Ее поразили глаза отца — в них словно мерцал потаенный глубинный свет. Как будто он уже знал всё, что другим еще только предстояло узнать.
И она подумала тогда — такими, наверное, и были глаза мыслителей.
Беспокойство овладело и Улдуз-ханум. Она настояла продолжить лечение в Звенигороде, где они бывали не раз. В этом благодатном, тихом и уютном уголке располагалась одна из лучших правительственных здравниц.
Кашкай поддался на уговоры еще и по другой причине, которая не составляла секрета для домашних, — ему хотелось быть поближе к Москве, точнее, к Хабише — старшей дочери, учившейся в аспирантуре. Сын Чингиз успел обзавестись семьей и уже несколько лет жил отдельно. Кашкая радовало, что оба рано проявили склонность к науке и пошли своими тропками по жизни. Но некогда большой и шумный дом, внезапно как бы опустевший, остро напоминал о приближающейся старости.
«…После проводов в аэропорту я впервые в жизни почувствовал какую-то пустоту, и, если б не Улдуз и Айбениз, я вполне мог бы считать себя одиноким, — писал он в Москву своей старшей дочери. — Однако все это мелочи жизни по сравнению с тем, что моя дочь работает над диссертацией. Ты нашла свое призвание и то, что ты приобщаешься к научному мировоззрению, — главное, чему я бесконечно рад». И в другом письме: «Твое сообщение о подготовке к печати двух научных статей несказанно обрадовало меня. Жду с нетерпением публикаций»{133}.
Поездка в Звенигород оказалась как нельзя кстати. В один из дней М. Кашкай выбрался из своего санаторного затворничества в столицу и объявился в общежитии, где проживала Хабиша. Тут-то и подкараулил его неожиданный телефонный звонок.
«Можно Хабибу-ханум?» — услышал он чей-то мужской голос. При таком повороте дела в душе любого отца, кем бы он ни был и к какой бы нации ни принадлежал, всплывает ревнивый вопрос: кто он, этот посторонний мужчина, проникающий в комнату его дочери, пусть и по телефону?
«Передайте, что звонил Гусейнов», — попросил незнакомец на другом конце провода и, извинившись, повесил трубку.
По свидетельству домашних, Мир-Али Кашкай в принципе лишен был традиционных восточных предрассудков, обязывающих отца создавать защитную систему этикета, призванного оберегать женскую половину дома от постороннего взгляда. Как мы уже говорили, женщины кашкайцев не носили чадру и ходили с открытым лицом. Тем не менее неожиданный звонок встревожил его.

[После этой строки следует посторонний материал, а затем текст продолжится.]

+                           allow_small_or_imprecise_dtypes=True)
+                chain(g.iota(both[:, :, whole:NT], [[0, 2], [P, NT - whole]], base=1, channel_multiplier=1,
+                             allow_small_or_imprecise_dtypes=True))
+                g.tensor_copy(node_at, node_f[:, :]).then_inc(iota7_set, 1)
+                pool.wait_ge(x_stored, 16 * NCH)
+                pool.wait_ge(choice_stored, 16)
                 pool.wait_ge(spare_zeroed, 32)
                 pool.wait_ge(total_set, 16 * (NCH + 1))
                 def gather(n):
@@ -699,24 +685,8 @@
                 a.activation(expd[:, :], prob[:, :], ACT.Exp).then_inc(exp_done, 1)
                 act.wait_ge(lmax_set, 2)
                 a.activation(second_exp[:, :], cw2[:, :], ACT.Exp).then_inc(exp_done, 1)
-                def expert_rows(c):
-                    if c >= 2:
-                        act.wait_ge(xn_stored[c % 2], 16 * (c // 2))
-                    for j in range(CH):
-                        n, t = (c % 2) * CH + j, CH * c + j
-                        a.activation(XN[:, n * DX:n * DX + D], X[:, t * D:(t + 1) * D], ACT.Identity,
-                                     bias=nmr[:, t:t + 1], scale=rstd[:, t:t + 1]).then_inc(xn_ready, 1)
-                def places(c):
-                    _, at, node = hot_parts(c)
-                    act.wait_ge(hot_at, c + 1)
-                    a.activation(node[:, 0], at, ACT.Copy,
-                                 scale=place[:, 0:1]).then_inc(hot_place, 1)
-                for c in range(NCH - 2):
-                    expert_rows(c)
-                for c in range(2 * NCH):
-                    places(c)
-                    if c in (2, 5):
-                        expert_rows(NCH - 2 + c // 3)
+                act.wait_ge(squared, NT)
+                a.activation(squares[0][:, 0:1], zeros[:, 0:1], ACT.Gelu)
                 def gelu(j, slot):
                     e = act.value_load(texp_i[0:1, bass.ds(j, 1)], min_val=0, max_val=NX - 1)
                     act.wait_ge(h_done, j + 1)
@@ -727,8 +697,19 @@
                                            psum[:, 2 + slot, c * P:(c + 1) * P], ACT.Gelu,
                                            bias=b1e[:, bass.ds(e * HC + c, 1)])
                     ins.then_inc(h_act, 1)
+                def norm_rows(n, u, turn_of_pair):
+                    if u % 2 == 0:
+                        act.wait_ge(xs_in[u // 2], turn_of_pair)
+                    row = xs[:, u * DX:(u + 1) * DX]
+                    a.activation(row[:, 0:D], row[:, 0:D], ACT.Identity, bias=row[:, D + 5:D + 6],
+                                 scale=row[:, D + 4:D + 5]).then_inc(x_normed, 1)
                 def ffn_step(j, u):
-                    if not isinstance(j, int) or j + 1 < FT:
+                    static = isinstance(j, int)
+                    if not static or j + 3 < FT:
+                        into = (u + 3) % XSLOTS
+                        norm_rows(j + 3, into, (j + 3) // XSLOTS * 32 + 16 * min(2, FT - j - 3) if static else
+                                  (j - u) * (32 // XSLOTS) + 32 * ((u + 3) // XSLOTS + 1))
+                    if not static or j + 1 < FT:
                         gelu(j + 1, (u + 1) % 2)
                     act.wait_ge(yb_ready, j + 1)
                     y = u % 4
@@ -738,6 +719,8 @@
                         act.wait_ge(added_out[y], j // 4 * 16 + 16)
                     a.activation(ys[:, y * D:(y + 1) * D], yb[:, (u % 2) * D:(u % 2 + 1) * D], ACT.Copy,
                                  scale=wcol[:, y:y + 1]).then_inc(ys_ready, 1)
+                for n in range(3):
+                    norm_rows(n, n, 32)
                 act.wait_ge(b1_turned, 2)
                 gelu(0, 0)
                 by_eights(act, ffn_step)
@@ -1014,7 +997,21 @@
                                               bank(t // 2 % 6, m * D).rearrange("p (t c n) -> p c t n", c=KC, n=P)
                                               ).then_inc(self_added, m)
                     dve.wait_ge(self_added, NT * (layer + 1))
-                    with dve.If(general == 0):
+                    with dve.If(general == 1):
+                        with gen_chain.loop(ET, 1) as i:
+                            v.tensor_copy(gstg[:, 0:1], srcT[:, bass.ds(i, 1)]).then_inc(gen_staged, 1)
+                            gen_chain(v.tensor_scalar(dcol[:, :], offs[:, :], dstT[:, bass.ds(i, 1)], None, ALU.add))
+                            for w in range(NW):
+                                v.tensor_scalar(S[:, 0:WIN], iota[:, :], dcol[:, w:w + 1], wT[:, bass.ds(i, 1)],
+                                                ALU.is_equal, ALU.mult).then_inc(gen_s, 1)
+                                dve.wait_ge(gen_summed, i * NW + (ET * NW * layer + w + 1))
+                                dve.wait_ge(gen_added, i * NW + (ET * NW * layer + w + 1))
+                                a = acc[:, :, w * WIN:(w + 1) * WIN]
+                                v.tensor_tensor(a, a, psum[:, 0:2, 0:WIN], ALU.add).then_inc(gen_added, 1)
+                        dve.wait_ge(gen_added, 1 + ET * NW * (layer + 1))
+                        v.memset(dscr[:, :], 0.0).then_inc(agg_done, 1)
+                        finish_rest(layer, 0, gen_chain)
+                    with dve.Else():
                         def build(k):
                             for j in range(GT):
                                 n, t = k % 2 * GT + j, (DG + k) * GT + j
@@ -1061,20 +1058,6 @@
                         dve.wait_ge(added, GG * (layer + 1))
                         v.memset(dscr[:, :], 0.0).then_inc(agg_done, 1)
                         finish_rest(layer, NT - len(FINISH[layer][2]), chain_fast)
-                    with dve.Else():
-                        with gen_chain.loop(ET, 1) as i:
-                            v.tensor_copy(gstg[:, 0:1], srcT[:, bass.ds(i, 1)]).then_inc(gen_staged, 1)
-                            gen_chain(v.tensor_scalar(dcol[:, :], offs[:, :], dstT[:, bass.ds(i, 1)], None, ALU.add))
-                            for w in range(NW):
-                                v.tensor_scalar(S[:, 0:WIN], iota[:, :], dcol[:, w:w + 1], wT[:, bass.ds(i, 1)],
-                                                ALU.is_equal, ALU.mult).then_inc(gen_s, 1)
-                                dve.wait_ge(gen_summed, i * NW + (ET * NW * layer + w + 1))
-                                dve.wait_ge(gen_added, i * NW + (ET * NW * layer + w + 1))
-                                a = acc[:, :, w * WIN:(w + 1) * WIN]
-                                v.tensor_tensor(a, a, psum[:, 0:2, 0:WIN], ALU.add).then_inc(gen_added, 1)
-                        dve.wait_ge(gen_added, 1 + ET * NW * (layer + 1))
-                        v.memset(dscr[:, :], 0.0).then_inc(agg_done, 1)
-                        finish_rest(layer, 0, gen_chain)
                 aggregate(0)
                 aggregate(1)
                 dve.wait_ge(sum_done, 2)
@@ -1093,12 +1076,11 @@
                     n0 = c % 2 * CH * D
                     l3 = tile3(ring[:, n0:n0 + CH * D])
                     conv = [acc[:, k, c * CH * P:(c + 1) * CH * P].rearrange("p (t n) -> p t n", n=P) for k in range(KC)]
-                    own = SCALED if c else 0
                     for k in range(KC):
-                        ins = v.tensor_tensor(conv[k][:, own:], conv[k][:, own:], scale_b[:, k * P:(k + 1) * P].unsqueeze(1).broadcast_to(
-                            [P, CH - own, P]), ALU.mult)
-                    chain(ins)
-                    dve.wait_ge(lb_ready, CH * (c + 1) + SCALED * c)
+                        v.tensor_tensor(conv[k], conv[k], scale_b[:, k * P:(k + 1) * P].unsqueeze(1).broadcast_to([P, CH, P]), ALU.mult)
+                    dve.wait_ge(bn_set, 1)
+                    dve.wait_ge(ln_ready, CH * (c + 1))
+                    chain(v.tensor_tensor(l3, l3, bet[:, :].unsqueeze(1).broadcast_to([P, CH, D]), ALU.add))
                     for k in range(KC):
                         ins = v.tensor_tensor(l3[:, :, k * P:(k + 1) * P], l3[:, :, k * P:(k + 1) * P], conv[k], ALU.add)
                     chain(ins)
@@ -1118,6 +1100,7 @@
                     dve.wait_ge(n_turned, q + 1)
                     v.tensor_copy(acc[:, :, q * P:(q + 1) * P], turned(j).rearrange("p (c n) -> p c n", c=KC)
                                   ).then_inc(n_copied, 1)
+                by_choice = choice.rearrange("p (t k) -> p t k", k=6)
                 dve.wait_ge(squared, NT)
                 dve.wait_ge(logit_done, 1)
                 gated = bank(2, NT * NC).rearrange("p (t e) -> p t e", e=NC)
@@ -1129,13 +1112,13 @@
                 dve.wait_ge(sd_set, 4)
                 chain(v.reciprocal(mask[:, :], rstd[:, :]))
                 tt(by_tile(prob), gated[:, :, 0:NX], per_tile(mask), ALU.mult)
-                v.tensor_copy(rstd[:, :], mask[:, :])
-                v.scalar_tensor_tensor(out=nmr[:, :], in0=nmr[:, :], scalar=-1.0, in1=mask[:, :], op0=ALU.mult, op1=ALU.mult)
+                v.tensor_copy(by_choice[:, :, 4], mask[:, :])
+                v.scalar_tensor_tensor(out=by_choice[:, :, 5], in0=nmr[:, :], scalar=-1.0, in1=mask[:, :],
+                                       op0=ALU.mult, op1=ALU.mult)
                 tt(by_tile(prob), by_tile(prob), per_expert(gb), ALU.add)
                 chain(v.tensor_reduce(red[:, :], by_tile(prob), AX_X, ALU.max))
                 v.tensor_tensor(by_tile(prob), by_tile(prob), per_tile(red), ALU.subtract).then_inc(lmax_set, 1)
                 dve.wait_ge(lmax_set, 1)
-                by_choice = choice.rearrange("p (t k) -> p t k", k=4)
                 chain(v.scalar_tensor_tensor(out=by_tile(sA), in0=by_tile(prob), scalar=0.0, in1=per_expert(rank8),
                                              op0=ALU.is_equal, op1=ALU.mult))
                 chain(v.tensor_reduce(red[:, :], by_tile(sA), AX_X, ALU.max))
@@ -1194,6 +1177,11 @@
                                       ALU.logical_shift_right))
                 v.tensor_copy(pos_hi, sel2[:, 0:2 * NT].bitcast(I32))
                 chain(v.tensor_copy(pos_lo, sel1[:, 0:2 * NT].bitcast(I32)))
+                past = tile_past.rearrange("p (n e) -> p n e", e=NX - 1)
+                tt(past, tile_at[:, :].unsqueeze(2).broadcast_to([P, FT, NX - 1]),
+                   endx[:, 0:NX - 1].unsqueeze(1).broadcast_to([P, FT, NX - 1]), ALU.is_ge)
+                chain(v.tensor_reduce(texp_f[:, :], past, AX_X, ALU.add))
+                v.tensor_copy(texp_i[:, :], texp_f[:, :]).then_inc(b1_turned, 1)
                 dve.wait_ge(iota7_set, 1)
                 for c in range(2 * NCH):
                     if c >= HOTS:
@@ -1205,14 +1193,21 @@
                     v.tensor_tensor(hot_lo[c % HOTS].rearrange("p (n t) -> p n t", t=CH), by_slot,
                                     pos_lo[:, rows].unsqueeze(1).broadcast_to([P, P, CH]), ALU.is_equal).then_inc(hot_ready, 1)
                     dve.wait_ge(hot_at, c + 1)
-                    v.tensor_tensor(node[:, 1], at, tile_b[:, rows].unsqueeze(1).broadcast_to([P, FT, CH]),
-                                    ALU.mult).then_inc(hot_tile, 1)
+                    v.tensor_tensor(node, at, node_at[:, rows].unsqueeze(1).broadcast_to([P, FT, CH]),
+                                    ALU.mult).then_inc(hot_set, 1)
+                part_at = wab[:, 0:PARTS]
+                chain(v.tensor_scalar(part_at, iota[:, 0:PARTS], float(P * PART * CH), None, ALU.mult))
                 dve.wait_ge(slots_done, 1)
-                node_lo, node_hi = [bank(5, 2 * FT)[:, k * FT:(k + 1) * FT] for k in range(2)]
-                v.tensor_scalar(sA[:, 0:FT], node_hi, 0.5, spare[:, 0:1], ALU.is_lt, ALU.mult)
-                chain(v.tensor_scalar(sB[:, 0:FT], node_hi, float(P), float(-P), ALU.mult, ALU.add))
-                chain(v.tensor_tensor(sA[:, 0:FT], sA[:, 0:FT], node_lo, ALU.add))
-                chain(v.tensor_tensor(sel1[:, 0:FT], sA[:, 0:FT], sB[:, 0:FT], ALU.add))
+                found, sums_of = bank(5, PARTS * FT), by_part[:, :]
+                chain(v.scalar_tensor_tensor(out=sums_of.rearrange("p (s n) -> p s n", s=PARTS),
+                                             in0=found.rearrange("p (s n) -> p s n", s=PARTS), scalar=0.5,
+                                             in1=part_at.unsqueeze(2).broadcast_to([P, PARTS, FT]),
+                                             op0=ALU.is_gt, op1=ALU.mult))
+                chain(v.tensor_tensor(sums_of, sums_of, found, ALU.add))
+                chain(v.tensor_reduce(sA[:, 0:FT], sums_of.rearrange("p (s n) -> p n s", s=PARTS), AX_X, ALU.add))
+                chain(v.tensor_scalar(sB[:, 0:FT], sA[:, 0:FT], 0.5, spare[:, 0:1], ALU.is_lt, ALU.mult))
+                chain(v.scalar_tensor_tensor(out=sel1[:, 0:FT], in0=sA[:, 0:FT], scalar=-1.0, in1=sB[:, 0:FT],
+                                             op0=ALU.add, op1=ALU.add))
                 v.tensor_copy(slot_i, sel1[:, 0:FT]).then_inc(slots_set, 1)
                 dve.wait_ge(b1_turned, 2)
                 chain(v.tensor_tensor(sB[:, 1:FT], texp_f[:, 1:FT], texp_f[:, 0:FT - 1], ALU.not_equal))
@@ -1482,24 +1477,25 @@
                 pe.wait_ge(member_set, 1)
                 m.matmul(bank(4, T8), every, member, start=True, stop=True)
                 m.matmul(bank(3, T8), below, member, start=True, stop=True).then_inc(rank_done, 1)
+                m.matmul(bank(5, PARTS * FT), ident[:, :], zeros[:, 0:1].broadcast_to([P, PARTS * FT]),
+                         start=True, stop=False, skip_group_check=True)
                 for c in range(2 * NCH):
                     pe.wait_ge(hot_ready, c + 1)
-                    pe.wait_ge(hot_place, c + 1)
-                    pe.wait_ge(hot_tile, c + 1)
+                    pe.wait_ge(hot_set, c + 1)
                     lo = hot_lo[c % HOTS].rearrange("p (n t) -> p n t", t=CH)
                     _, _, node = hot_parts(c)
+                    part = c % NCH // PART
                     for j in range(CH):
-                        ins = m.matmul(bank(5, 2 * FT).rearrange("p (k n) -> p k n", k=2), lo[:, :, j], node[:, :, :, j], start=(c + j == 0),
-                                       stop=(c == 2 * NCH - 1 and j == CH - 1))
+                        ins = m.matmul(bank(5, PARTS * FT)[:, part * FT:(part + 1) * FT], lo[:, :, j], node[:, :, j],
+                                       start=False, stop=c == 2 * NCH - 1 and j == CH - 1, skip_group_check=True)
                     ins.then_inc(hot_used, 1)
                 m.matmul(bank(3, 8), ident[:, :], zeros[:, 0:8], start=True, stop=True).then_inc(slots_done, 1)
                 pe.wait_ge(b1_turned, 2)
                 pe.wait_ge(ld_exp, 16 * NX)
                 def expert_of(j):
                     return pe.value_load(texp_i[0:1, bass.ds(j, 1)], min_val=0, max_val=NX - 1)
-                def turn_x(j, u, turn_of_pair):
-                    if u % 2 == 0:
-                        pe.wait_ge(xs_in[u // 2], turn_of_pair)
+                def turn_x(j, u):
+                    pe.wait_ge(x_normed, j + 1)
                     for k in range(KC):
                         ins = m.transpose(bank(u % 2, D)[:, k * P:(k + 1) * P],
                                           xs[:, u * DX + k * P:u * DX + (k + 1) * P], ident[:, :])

— Что это твои знакомцы представляются официально, как на партсобрании? «Передайте, что звонил Гусейнов…»
— Служебная привычка. Он ведь первый секретарь ЦК комсомола Азербайджана — Вагиф Гусейнов.
— Мог бы представиться и проще, Вагиф — прекрасное имя. Впрочем, сей случай только лишь подтверждает мою правоту в той дискуссии о формах обращения в азербайджанском языке. Не захотели воспользоваться подзабытыми словами: «бек», «ага». Вот и приходится общаться даже с близкими строго по-партийному…
Так в доме Кашкаев появился Вагиф Гусейнов, лидер азербайджанской комсомолии в 70-е годы. Ему тогда было тридцать, Хабибе — двадцать четыре. Его ухаживания завершились в конце 1974 года веселой молодежной свадьбой.